A viewpoint by Thomas D. Elias: Term limits, campaign finance behind power crisis

February 20, 2001

Looking for the real culprits in the power crunch that has raised consumer bills, disrupted business and produced rolling blackouts from time to time around this state?

Almost everyone has a candidate for villainy. But no public figure names the real sources of the problem: term limits and campaign donations.

President Bush blames environmental laws that he says have stymied development of new power plants. In fact, environmental laws have not pushed even one proposed plant off the drawing board in this state.

Gov. Davis says "out-of-state price gougers" have "held California hostage." That's true, to some degree. But the out-of-state companies that bought California power plants under deregulation and then jacked up the wholesale price of electricity didn't write the rules; they're just taking advantage of what's already in place.
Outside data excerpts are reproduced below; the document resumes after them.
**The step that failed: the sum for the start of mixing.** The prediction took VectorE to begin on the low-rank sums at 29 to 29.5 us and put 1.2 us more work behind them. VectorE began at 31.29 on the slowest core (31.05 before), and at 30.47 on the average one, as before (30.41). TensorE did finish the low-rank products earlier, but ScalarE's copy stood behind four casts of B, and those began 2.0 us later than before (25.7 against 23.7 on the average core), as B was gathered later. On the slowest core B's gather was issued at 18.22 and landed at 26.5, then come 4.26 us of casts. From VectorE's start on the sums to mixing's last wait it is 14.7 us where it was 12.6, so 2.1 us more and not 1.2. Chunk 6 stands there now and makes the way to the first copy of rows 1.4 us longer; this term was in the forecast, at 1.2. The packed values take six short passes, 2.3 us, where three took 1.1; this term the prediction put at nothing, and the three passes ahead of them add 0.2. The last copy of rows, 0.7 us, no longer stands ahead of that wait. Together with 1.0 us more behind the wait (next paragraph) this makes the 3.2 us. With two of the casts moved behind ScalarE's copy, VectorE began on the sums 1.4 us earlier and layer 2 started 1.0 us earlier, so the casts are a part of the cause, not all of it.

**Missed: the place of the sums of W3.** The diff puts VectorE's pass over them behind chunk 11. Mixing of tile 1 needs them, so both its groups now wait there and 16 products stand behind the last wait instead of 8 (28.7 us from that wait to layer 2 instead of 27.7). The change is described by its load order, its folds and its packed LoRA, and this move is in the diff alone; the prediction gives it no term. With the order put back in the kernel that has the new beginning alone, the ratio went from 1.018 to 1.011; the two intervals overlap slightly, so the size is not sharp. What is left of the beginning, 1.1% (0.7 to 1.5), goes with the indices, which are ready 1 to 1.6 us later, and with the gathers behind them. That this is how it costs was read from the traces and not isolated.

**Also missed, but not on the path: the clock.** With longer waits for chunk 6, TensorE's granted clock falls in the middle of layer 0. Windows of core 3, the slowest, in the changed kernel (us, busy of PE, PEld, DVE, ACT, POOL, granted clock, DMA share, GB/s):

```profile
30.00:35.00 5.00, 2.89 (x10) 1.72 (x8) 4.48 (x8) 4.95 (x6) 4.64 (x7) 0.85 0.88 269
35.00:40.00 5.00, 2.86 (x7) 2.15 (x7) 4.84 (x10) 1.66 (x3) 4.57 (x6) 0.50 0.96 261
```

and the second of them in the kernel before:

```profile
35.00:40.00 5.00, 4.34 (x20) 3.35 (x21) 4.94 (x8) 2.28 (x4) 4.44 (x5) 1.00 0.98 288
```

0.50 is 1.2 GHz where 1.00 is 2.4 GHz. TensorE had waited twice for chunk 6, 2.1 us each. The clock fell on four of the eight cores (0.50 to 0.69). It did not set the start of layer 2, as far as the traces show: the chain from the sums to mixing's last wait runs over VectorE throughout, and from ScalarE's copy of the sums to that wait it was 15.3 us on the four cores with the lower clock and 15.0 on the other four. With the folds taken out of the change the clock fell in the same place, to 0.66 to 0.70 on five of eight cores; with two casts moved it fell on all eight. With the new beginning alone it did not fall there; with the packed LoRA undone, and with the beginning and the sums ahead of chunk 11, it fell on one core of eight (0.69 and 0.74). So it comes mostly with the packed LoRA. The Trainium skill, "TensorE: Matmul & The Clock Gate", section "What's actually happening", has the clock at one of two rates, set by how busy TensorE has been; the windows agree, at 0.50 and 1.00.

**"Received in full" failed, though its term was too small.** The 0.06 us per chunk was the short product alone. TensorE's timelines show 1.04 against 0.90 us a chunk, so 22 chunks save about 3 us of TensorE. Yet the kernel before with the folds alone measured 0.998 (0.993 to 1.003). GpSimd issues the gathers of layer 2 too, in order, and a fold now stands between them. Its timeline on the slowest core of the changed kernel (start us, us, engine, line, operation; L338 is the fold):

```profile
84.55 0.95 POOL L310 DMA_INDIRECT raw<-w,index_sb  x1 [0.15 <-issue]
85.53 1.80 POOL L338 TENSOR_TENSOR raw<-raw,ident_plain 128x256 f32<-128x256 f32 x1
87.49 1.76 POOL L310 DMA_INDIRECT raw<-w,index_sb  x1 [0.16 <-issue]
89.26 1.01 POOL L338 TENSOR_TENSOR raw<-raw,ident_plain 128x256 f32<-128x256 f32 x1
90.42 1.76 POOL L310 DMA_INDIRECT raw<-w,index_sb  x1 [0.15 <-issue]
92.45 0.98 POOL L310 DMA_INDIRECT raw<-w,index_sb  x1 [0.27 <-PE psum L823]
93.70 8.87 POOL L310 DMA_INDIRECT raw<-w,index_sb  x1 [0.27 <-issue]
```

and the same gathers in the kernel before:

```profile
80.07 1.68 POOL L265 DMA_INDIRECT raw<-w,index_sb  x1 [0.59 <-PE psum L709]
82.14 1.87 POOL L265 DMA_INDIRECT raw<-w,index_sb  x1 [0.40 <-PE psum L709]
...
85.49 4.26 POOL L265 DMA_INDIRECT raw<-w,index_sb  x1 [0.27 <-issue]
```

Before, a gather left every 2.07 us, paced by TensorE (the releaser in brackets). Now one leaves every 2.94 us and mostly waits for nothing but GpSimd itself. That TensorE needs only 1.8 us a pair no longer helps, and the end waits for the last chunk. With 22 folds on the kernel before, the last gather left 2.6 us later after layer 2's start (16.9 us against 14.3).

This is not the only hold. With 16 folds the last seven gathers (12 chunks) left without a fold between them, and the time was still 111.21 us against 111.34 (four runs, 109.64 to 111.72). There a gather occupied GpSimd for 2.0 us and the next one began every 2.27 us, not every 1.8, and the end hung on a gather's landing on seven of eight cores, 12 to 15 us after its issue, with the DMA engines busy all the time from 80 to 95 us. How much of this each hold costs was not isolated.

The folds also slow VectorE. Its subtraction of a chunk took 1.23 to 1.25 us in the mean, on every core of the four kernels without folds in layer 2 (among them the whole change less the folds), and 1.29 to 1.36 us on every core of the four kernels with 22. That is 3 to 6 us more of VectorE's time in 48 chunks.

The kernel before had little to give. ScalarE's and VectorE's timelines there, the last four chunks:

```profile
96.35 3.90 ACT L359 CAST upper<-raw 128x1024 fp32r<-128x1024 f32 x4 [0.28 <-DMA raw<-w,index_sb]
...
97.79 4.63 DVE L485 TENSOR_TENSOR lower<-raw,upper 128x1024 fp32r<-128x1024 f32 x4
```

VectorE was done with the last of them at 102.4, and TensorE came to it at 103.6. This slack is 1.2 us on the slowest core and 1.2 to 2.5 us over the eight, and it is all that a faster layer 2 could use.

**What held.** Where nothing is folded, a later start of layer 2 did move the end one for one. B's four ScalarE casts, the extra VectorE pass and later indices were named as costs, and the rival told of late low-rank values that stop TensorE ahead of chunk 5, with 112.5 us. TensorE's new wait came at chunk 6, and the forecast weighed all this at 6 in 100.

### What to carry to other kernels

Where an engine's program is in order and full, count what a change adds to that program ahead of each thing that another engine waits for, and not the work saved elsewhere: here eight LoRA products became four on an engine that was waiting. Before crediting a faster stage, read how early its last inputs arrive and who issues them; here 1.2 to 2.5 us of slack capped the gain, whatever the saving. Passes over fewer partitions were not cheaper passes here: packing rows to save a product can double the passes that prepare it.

Utility companies blame consumer groups that steadfastly oppose rate increases that could restore their credit ratings and make power readily available — at much higher prices. But those same companies promised their customers rate decreases, not increases, when they pushed deregulation in 1996 and then spent $90 million defending it against the 1998 Proposition 9 ballot initiative that would have restored full regulation.

Consumer advocates often finger ex-Gov. Pete Wilson and the state legislators who voted almost unanimously in 1996 for the deregulation scheme devised principally by the utility companies and Wilson-appointed members of the state Public Utilities Commission.

The politicians did indeed vote for deregulation and they were just as unanimous in opposing Proposition 9.

Why did they vote solidly for deregulation? Why remain adamant two years later in favor of a plan whose flaws were obvious to some from the start?

The explanation lies in a combination of term limits and campaign donations.

Talk to present and former legislators, both Republicans and Democrats, and almost to a person they say they didn't know what they were doing when they voted for deregulation.

"The leadership said it was a good bill, so I voted for it," explained Democratic state Sen. Liz Figueroa of Alameda County when confronted about her vote. She didn't understand it, she whines.

Why didn't she know anything about a major bill she voted for? Term limits. In 1996, Ms. Figueroa was a second-term assemblywoman, just three years into the Legislature. She had never taken much interest in utility issues. She had no knowledge of past battles and neither did her staff.

That's exactly what opponents warned against when term limits were instituted with 1990's Proposition 140, which passed by a 65-35 percent margin and probably would pass by at least as much today. Term limits, said the ballot argument against them, "will force our representatives to become even more dependent on entrenched bureaucrats and shrewd lobbyists."

In fact, several former legislative aides who lost their jobs in the staff cutbacks also mandated by Proposition 140 became utility company lobbyists and analysts, helping create deregulation.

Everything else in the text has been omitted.